During her entire wait, the female was almost motionless. She neither attempted to eat the male, nor to help him out in any way. Once or twice, she adjusted a couple of legs as though they were uncomfortable, which they might have been, as this whole process took over an hour.

Mating is high stakes to a male spider. Any activity that needs the disclaimer "males of this species are usually not killed while doing this" should be an eye opener. This male was cautious, patient, but determined.

At some point, the male literally got the jitters and kept messing up his web and having to back up and start again. You can't see it in this crumby iPhone picture, but he's missing one front leg. Perhaps he had to learn the hard way that mating is delicate business, although a lot of spiders lose legs along the way. Finally he bound the females mouth parts so she wouldn't bite him, and the action began.

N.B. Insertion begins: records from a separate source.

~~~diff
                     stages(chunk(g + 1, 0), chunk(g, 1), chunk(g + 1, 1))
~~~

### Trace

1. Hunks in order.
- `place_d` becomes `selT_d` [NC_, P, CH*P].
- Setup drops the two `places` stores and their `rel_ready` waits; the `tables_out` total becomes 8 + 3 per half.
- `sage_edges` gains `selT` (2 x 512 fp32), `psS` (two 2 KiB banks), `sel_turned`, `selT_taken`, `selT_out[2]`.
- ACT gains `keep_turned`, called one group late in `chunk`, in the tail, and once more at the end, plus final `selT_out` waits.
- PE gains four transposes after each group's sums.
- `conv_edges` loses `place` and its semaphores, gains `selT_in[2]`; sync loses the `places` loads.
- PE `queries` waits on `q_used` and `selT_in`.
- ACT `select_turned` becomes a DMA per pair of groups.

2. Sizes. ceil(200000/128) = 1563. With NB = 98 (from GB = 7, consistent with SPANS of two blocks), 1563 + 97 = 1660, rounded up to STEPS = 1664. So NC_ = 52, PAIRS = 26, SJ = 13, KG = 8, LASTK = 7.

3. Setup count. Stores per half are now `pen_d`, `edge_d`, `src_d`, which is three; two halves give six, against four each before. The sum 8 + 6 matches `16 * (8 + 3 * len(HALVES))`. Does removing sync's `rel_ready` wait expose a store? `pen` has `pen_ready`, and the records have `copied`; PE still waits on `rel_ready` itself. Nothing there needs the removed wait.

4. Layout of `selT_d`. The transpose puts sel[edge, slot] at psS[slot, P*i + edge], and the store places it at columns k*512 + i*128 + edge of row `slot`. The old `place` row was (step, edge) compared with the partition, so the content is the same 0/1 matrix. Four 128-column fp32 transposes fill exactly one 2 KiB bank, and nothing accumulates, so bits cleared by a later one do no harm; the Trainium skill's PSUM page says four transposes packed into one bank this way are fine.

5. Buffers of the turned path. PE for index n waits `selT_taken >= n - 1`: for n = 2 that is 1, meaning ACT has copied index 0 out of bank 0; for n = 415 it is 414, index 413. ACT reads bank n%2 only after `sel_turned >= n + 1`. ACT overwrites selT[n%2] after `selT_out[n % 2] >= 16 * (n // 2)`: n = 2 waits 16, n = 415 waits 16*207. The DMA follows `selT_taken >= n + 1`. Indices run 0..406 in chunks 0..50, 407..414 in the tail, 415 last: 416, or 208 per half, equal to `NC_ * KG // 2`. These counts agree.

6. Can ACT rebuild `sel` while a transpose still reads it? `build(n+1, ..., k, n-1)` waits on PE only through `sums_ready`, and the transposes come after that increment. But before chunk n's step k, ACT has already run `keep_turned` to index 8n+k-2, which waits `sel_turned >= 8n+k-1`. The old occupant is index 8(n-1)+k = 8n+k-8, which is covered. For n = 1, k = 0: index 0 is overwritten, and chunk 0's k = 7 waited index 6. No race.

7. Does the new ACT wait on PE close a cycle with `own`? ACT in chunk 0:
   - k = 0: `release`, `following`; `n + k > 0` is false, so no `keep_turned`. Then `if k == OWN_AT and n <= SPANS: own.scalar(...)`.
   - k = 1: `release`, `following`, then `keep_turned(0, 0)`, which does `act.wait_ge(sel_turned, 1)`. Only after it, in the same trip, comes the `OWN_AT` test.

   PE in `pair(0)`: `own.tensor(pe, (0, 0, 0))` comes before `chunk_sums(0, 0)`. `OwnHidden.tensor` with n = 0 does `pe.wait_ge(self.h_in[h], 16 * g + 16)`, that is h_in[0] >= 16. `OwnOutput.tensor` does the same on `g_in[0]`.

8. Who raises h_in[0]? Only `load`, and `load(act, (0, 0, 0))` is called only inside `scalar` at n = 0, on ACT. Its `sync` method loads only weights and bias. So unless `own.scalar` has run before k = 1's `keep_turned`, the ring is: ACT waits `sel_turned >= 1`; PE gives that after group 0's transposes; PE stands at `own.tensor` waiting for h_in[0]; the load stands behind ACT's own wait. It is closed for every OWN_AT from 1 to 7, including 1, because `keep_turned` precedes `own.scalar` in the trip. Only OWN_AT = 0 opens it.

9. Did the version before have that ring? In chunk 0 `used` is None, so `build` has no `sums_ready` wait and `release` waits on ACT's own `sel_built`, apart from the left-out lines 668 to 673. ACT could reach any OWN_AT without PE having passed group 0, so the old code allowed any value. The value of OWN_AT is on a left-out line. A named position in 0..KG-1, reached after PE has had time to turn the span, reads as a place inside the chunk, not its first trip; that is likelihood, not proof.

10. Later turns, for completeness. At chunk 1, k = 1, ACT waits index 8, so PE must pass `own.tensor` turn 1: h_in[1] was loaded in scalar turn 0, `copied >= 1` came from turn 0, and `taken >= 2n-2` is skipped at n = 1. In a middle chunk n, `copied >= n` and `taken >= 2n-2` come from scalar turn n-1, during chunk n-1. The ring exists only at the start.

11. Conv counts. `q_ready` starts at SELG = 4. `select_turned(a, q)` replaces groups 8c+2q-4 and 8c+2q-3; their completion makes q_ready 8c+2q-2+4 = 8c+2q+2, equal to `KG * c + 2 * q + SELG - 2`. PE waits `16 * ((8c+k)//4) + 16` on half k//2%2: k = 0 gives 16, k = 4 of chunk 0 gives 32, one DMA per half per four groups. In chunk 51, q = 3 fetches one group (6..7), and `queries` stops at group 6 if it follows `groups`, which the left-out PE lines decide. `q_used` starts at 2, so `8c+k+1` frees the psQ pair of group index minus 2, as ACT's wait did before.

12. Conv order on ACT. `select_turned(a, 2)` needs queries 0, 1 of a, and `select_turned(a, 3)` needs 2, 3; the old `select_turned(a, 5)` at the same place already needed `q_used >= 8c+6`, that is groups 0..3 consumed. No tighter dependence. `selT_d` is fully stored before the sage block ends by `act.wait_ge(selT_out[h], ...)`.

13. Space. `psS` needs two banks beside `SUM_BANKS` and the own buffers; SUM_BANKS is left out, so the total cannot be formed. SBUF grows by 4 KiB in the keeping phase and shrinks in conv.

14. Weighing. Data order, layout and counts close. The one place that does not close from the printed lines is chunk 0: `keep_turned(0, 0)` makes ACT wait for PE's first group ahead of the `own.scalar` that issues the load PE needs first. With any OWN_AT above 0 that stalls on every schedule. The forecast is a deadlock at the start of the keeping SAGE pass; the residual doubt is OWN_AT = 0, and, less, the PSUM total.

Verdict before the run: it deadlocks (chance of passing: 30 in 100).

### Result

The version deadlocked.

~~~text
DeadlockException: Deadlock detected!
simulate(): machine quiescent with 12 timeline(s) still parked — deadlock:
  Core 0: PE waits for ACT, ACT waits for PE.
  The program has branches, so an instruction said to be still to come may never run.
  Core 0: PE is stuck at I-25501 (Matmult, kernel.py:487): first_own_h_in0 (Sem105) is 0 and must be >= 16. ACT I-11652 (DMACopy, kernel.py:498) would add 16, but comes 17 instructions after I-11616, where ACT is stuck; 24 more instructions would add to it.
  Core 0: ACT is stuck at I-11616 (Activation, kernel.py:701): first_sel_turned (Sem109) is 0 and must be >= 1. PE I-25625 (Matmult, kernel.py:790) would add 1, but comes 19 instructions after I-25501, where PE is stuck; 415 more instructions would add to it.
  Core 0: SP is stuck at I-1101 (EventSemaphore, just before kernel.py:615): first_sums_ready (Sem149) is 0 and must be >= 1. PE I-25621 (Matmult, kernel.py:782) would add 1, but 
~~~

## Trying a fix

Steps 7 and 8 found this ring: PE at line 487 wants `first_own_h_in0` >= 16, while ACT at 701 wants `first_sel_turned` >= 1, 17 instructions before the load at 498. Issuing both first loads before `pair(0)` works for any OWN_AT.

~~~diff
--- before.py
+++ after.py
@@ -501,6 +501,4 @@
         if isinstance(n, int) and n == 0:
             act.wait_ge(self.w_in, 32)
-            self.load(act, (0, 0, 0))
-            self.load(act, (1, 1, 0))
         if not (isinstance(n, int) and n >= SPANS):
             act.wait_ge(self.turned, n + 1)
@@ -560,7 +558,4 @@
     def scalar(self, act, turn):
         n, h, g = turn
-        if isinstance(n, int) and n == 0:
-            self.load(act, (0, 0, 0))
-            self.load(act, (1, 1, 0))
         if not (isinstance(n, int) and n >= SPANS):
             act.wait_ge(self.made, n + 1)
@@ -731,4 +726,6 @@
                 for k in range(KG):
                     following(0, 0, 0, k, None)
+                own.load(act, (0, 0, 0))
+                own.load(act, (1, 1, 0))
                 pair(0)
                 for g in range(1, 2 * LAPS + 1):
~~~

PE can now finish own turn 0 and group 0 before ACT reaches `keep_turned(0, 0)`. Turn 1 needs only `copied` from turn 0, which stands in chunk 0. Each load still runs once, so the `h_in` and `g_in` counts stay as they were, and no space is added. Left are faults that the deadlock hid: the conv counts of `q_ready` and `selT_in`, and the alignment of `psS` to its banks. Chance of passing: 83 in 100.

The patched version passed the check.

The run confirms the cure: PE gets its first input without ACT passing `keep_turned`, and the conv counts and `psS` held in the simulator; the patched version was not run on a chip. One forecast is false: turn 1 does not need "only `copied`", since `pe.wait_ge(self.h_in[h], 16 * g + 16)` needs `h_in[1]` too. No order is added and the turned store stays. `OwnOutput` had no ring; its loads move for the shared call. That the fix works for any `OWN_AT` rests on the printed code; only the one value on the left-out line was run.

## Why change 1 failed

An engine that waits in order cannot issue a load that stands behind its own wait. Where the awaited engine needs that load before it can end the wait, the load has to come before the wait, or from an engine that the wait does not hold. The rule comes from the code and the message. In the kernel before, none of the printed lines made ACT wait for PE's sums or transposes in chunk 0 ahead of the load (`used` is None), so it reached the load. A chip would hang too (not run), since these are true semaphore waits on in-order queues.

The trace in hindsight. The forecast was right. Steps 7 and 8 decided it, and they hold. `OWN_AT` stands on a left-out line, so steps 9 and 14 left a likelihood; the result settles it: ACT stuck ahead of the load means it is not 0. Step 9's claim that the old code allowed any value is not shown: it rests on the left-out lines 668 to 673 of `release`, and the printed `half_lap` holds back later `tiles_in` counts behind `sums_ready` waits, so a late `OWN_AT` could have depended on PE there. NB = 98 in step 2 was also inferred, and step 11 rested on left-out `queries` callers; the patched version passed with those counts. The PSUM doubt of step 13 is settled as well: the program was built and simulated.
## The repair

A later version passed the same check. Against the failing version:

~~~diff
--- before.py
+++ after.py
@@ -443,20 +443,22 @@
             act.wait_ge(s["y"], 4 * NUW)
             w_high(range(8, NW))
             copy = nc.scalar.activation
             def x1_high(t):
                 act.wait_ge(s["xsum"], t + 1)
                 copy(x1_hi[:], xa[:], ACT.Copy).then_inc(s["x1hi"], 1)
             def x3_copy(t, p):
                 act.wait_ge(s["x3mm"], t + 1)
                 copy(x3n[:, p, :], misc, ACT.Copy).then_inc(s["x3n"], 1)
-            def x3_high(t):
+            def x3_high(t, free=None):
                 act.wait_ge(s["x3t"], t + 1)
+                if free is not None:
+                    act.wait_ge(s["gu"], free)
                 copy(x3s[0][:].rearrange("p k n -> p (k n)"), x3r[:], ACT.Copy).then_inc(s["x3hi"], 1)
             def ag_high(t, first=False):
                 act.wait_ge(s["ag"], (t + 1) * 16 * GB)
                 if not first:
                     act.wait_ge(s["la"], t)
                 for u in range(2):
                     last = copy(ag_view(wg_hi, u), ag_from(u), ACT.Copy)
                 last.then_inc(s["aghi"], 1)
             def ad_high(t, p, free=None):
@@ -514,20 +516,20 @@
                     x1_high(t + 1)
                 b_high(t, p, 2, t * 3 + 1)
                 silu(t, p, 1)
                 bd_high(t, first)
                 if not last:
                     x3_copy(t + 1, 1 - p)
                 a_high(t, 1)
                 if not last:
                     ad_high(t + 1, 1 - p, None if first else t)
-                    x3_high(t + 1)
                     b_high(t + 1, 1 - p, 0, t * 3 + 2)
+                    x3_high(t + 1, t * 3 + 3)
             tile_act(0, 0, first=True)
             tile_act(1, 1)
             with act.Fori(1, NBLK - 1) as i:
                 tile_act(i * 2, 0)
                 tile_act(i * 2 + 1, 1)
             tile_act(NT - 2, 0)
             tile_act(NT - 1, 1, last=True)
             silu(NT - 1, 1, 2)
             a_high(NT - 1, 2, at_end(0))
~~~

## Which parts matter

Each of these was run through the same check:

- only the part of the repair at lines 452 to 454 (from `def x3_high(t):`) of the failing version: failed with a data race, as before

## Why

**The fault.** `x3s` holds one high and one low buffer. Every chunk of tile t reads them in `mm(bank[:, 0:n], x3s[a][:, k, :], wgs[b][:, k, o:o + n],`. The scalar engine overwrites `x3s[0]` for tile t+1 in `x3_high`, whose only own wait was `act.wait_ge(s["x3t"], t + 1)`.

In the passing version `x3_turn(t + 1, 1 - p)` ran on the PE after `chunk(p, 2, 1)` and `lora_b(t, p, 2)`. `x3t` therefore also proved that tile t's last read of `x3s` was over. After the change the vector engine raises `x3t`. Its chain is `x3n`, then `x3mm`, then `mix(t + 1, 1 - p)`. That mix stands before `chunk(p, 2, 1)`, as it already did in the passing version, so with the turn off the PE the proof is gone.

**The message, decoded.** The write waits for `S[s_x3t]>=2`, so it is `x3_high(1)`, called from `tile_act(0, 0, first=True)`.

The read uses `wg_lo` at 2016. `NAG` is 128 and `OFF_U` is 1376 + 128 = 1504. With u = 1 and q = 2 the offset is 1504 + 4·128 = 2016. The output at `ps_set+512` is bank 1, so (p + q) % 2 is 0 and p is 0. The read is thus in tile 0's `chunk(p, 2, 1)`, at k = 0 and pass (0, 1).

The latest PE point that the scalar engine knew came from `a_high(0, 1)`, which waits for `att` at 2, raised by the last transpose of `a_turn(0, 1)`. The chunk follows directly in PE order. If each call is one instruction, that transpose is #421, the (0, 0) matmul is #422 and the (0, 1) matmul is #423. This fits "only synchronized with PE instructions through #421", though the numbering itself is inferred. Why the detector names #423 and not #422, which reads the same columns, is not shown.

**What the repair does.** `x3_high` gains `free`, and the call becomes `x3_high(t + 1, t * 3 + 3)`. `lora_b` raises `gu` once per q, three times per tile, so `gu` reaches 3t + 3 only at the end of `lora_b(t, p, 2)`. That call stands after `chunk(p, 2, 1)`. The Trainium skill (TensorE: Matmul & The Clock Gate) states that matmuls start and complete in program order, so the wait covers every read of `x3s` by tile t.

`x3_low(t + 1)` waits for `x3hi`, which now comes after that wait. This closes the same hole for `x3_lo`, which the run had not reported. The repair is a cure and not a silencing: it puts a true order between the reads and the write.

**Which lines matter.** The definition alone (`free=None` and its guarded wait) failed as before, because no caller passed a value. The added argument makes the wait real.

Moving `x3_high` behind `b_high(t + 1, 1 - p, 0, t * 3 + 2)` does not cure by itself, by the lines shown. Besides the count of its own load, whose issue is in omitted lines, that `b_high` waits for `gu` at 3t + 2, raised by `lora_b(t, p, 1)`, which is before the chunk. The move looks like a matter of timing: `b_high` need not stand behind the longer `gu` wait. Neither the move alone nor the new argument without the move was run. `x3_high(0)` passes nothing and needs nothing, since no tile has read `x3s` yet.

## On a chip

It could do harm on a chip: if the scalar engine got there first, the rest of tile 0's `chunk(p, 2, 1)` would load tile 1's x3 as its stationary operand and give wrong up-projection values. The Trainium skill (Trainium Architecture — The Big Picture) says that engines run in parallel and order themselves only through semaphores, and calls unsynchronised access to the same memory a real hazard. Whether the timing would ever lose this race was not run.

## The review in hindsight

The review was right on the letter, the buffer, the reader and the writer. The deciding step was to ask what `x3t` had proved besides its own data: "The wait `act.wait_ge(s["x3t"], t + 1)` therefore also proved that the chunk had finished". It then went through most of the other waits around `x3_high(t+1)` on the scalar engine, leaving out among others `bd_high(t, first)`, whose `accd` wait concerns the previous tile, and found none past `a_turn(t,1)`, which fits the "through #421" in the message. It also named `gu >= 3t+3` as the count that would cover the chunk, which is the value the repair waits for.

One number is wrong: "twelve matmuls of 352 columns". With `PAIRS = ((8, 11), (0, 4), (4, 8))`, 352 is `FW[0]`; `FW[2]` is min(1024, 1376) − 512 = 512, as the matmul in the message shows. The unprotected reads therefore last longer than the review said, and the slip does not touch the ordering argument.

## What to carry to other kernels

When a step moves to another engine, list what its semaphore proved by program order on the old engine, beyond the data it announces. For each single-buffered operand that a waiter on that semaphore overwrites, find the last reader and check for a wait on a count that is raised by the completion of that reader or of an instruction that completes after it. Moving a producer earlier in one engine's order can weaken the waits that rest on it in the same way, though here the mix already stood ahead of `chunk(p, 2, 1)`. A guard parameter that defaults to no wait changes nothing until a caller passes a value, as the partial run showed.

Spiders do not copulate. Instead the male produces a sperm packet which he takes in his mouth and places in the genital opening of the female.

Alas. My camera is also my phone. I wanted to hang around indefinitely peeping on this pair, but I had a call coming in that I had to deal with and I left without knowing whether the female ultimately ate her mate. I think probably not. She had plenty of fruit flies and anyway she seemed more intent on becoming fertilized than on eating.

Soldier beetles have so much less drama. The three in the foreground are two males and a female. If the male who is connected with the female drops off for some reason, she's got a handy replacement lined up and the other male gets a free ride while he waits.

Everywhere I looked the day I took this picture, there were more of these beetles, in groups of two, three or more, wandering around, eating and mating  and occasionally flying from flower to flower.

Regardless of what its shape may remind one of, a cucumber is female. It is after all the fertilized ovary of the plant.

Female flower with nascent cucumber attached

Cucumber plants have separate male and female flowers; only the female has a fruit below the flower. 

Pollen can only get from the male to the female flower by some third party - usually an insect.

Male flower - no cuke

You can buy seeds for cucumber varieties that are gynoecious - producing only female flowers. You then grow one plant with male and female flowers (monoecius) and the males on that plant pollenate everyone's female flowers. 

Or you can grow parthenocarpic cukes where each flower is a self-fertile female. Those seeds are expensive, so I tend to stick with the more old fashioned varieties.

Slugs are hermaphrodites. When they mate, each one fertilizes the other and is fertilized at the same time. Sometimes, one will chew off the other one's penis. It can't grow that back.

It requires patience for a human to watch slugs mating, but unlike with spiders, it is not because one partner is hesitant, but simply because anything slugs do takes time.

Banana slugs dangle from long trails of mucous when they mate. I've seen it and it's cool, but alas Several Gardens' Farm doesn't have any banana slugs.

I have already said all I plan to about the ducks in another postputting-duck-in-reproduction. Male ducks - ugg.

The goats are gearing up for their breeding season. Female goats can get pregnant for a few days every month from September through early January.

They let us know they are ready by bellowing, mounting each other, wagging their tails and rubbing themselves suggestively on inanimate objects.

Lightning has been high energy - and highly motivated by other goats - since she was a few weeks old. She liked play mounting her siblings; it probably (maybe?) has more to do with her high activity level than anything else.

I keep a buck rag in a jar to gauge how serious they are about actually breeding.

The rag smells very strongly of goat - even when they aren't in the mood, the girls are curious and sniff it in preference to food or attention.

But when she is receptive to the scent of a buck, she will immediately start licking her lips, dancing around and otherwise showing her interest.

Perhaps its just as well all these animals are getting energized in the rainy fall. All winter long their offspring - eggs hung in silken sacs, or deposited in the soil, seeds ripening in cucumbers carefully saved and left to become next year's plantings, embryonic goat twins - will grow and develop, getting ready for next spring.